## Work to complete
What is needed is an exact copy of all the records.

## Material supplied
=== Section Start ===

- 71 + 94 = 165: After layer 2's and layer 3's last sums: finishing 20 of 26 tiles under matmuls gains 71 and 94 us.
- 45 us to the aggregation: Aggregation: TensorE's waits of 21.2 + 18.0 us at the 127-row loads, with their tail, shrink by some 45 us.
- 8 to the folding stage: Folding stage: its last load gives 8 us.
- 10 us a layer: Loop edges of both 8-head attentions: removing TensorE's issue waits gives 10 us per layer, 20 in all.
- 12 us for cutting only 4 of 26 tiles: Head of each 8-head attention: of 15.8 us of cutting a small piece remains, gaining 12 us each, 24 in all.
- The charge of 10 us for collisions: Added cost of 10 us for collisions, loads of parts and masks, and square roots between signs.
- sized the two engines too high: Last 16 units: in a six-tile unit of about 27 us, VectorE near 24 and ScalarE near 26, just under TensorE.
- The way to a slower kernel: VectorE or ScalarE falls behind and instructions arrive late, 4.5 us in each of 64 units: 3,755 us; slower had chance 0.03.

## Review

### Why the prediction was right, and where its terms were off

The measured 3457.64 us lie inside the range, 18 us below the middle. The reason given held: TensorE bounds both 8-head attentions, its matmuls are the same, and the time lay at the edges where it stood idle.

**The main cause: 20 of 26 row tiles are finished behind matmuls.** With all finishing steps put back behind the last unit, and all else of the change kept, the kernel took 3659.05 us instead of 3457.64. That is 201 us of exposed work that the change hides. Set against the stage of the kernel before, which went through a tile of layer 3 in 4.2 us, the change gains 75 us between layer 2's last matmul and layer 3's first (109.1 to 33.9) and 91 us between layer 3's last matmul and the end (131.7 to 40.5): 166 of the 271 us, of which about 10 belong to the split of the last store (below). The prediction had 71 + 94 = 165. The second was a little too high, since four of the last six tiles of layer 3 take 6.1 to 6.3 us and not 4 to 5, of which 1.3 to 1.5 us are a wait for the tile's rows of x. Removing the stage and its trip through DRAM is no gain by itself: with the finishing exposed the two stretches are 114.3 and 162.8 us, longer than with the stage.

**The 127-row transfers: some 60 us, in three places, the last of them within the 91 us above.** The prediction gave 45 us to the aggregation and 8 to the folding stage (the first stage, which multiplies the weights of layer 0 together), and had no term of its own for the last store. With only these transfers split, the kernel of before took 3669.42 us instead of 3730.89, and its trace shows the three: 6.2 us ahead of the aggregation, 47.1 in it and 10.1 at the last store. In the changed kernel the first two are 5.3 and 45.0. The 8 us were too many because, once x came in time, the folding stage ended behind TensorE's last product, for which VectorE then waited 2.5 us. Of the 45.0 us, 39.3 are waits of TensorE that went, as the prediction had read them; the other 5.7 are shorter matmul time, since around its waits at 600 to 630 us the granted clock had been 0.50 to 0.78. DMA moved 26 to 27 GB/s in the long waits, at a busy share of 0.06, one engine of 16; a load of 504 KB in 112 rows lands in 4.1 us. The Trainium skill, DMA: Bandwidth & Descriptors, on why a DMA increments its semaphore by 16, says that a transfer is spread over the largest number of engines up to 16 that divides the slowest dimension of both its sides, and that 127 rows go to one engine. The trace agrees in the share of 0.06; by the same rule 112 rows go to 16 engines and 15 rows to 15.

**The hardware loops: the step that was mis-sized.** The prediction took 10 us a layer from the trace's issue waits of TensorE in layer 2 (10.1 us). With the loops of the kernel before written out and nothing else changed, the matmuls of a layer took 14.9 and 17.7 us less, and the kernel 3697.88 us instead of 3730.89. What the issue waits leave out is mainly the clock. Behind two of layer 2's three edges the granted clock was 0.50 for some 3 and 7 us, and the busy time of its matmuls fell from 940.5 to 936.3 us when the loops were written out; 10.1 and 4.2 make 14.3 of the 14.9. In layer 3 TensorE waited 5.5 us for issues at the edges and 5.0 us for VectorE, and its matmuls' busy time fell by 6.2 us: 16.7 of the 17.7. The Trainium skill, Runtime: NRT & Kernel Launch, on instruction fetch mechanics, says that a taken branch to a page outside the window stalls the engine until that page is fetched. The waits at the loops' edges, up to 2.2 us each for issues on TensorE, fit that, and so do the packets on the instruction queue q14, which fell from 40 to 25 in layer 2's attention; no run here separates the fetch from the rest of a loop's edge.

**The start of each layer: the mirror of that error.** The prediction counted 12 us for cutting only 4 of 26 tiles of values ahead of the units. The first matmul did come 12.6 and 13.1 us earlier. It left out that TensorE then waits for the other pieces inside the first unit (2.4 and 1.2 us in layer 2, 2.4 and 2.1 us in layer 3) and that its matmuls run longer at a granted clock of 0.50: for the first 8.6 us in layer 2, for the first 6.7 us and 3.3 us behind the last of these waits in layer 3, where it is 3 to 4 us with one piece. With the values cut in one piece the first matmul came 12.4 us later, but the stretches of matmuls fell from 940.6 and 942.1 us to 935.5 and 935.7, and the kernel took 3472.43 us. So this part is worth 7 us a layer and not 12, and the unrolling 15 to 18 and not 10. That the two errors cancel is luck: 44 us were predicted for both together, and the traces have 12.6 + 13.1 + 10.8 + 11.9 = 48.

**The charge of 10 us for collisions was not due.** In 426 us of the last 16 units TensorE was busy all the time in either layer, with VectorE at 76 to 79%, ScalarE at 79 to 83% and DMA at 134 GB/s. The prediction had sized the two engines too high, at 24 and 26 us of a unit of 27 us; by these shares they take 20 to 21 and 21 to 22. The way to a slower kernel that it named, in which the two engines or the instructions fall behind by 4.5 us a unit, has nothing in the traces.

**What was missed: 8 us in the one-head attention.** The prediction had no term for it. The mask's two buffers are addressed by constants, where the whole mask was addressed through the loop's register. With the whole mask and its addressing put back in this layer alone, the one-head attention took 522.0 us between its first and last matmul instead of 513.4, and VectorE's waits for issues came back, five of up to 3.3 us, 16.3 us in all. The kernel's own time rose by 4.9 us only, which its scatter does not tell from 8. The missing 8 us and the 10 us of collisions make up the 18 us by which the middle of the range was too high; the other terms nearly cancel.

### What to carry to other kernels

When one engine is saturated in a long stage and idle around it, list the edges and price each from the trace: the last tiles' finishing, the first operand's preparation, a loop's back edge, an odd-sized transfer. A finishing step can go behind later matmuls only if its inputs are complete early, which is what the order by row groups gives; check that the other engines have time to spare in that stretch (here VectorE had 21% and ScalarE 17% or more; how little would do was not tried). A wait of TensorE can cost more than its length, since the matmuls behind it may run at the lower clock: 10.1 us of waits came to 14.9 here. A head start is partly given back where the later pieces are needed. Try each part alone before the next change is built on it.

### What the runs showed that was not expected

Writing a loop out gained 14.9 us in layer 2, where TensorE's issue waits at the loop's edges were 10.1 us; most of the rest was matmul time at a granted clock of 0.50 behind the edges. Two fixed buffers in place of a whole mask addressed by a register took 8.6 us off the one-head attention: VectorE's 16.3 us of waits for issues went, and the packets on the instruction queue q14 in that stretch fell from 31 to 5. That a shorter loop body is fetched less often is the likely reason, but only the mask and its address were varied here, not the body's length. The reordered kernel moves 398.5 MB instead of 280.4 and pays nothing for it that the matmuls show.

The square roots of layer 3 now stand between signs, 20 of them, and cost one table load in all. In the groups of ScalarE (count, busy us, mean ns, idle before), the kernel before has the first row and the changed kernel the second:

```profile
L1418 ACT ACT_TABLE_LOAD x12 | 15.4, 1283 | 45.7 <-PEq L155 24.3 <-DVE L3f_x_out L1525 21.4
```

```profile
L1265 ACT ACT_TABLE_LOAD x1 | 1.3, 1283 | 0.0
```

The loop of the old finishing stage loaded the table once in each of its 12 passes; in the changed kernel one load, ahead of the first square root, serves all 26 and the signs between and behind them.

=== Section End ===

## Solution to this task
- 71 + 94 = 165: After layer 2's and layer 3's last sums: finishing 20 of 26 tiles under matmuls gains 71 and 94 us.
- 45 us to the aggregation: Aggregation: TensorE's waits of 21.2 + 18.0 us at the 127-row loads, with their tail, shrink by some 45 us.
- 8 to the folding stage: Folding stage: its last load gives 8 us.
- 10 us a layer: Loop edges of both 8-head attentions: removing TensorE's issue waits gives 10 us per layer, 20 in all.
- 12 us for cutting only 4 of 26 tiles: Head of each 8-head attention: of 15.8 us of cutting a small piece remains, gaining 12 us each, 24 in all.
- The charge of 10 us for collisions: Added cost of 10 us for collisions, loads of parts and masks, and square roots between signs.
- sized the two engines too high: Last 16 units: in a six-tile unit of about 27 us, VectorE near 24 and ScalarE near 26, just under TensorE.
- The way to a slower kernel: VectorE or ScalarE falls behind and instructions arrive late, 4.5 us in each of 64 units: 3,755 us; slower had chance 0.03.

## Review

### Why the prediction was right, and where its terms were off

The measured 3457.64 us lie inside the range, 18 us below the middle. The reason given held: TensorE bounds both 8-head attentions, its matmuls are the same, and the time lay at the edges where it stood idle.

**The main cause: 20 of 26 row tiles are finished behind matmuls.** With all finishing steps put back behind the last unit, and all else of the change kept, the kernel took 3659.05 us instead of 3457.64. That is 201 us of exposed work that the change hides. Set against the stage of the kernel before, which went through a tile of layer 3 in 4.2 us, the change gains 75 us between layer 2's last matmul and layer 3's first (109.1 to 33.9) and 91 us between layer 3's last matmul and the end (131.7 to 40.5): 166 of the 271 us, of which about 10 belong to the split of the last store (below). The prediction had 71 + 94 = 165. The second was a little too high, since four of the last six tiles of layer 3 take 6.1 to 6.3 us and not 4 to 5, of which 1.3 to 1.5 us are a wait for the tile's rows of x. Removing the stage and its trip through DRAM is no gain by itself: with the finishing exposed the two stretches are 114.3 and 162.8 us, longer than with the stage.

**The 127-row transfers: some 60 us, in three places, the last of them within the 91 us above.** The prediction gave 45 us to the aggregation and 8 to the folding stage (the first stage, which multiplies the weights of layer 0 together), and had no term of its own for the last store. With only these transfers split, the kernel of before took 3669.42 us instead of 3730.89, and its trace shows the three: 6.2 us ahead of the aggregation, 47.1 in it and 10.1 at the last store. In the changed kernel the first two are 5.3 and 45.0. The 8 us were too many because, once x came in time, the folding stage ended behind TensorE's last product, for which VectorE then waited 2.5 us. Of the 45.0 us, 39.3 are waits of TensorE that went, as the prediction had read them; the other 5.7 are shorter matmul time, since around its waits at 600 to 630 us the granted clock had been 0.50 to 0.78. DMA moved 26 to 27 GB/s in the long waits, at a busy share of 0.06, one engine of 16; a load of 504 KB in 112 rows lands in 4.1 us. The Trainium skill, DMA: Bandwidth & Descriptors, on why a DMA increments its semaphore by 16, says that a transfer is spread over the largest number of engines up to 16 that divides the slowest dimension of both its sides, and that 127 rows go to one engine. The trace agrees in the share of 0.06; by the same rule 112 rows go to 16 engines and 15 rows to 15.

**The hardware loops: the step that was mis-sized.** The prediction took 10 us a layer from the trace's issue waits of TensorE in layer 2 (10.1 us). With the loops of the kernel before written out and nothing else changed, the matmuls of a layer took 14.9 and 17.7 us less, and the kernel 3697.88 us instead of 3730.89. What the issue waits leave out is mainly the clock. Behind two of layer 2's three edges the granted clock was 0.50 for some 3 and 7 us, and the busy time of its matmuls fell from 940.5 to 936.3 us when the loops were written out; 10.1 and 4.2 make 14.3 of the 14.9. In layer 3 TensorE waited 5.5 us for issues at the edges and 5.0 us for VectorE, and its matmuls' busy time fell by 6.2 us: 16.7 of the 17.7. The Trainium skill, Runtime: NRT & Kernel Launch, on instruction fetch mechanics, says that a taken branch to a page outside the window stalls the engine until that page is fetched. The waits at the loops' edges, up to 2.2 us each for issues on TensorE, fit that, and so do the packets on the instruction queue q14, which fell from 40 to 25 in layer 2's attention; no run here separates the fetch from the rest of a loop's edge.

**The start of each layer: the mirror of that error.** The prediction counted 12 us for cutting only 4 of 26 tiles of values ahead of the units. The first matmul did come 12.6 and 13.1 us earlier. It left out that TensorE then waits for the other pieces inside the first unit (2.4 and 1.2 us in layer 2, 2.4 and 2.1 us in layer 3) and that its matmuls run longer at a granted clock of 0.50: for the first 8.6 us in layer 2, for the first 6.7 us and 3.3 us behind the last of these waits in layer 3, where it is 3 to 4 us with one piece. With the values cut in one piece the first matmul came 12.4 us later, but the stretches of matmuls fell from 940.6 and 942.1 us to 935.5 and 935.7, and the kernel took 3472.43 us. So this part is worth 7 us a layer and not 12, and the unrolling 15 to 18 and not 10. That the two errors cancel is luck: 44 us were predicted for both together, and the traces have 12.6 + 13.1 + 10.8 + 11.9 = 48.

**The charge of 10 us for collisions was not due.** In 426 us of the last 16 units TensorE was busy all the time in either layer, with VectorE at 76 to 79%, ScalarE at 79 to 83% and DMA at 134 GB/s. The prediction had sized the two engines too high, at 24 and 26 us of a unit of 27 us; by these shares they take 20 to 21 and 21 to 22. The way to a slower kernel that it named, in which the two engines or the instructions fall behind by 4.5 us a unit, has nothing in the traces.

**What was missed: 8 us in the one-head attention.** The prediction had no term for it. The mask's two buffers are addressed by constants, where the whole mask was addressed through the loop's register. With the whole mask and its addressing put back in this layer alone, the one-head attention took 522.0 us between its first and last matmul instead of 513.4, and VectorE's waits for issues came back, five of up to 3.3 us, 16.3 us in all. The kernel's own time rose by 4.9 us only, which its scatter does not tell from 8. The missing 8 us and the 10 us of collisions make up the 18 us by which the middle of the range was too high; the other terms nearly cancel.

### What to carry to other kernels

When one engine is saturated in a long stage and idle around it, list the edges and price each from the trace: the last tiles' finishing, the first operand's preparation, a loop's back edge, an odd-sized transfer. A finishing step can go behind later matmuls only if its inputs are complete early, which is what the order by row groups gives; check that the other engines have time to spare in that stretch (here VectorE had 21% and ScalarE 17% or more; how little would do was not tried). A wait of TensorE can cost more than its length, since the matmuls behind it may run at the lower clock: 10.1 us of waits came to 14.9 here. A head start is partly given back where the later pieces are needed. Try each part alone before the next change is built on it.

### What the runs showed that was not expected

Writing a loop out gained 14.9 us in layer 2, where TensorE's issue waits at the loop's edges were 10.1 us; most of the rest was matmul time at a granted clock of 0.50 behind the edges. Two fixed buffers in place of a whole mask addressed by a register took 8.6 us off the one-head attention: VectorE's 16.3 us of waits for issues went, and the packets on the instruction queue q14 in that stretch fell from 31 to 5. That a shorter loop body is fetched less often is the likely reason, but only the mask and its address were varied here, not the body's length. The reordered kernel moves 398.5 MB instead of 280.4 and pays nothing for it that the matmuls show.

The square roots of layer 3 now stand between signs, 20 of them, and cost one table load in all. In the groups of ScalarE (count, busy us, mean ns, idle before), the kernel before has the first row and the changed kernel the second:

```profile
L1418 ACT ACT_TABLE_LOAD x12 | 15.4, 1283 | 45.7 <-PEq L155 24.3 <-DVE L3f_x_out L1525 21.4
```

```profile
L1265 ACT ACT_TABLE_LOAD x1 | 1.3, 1283 | 0.0
```

The loop of the old finishing stage loaded the table once in each of its 12 passes; in the changed kernel one load, ahead of the first square root, serves all 26 and the signs between and behind them.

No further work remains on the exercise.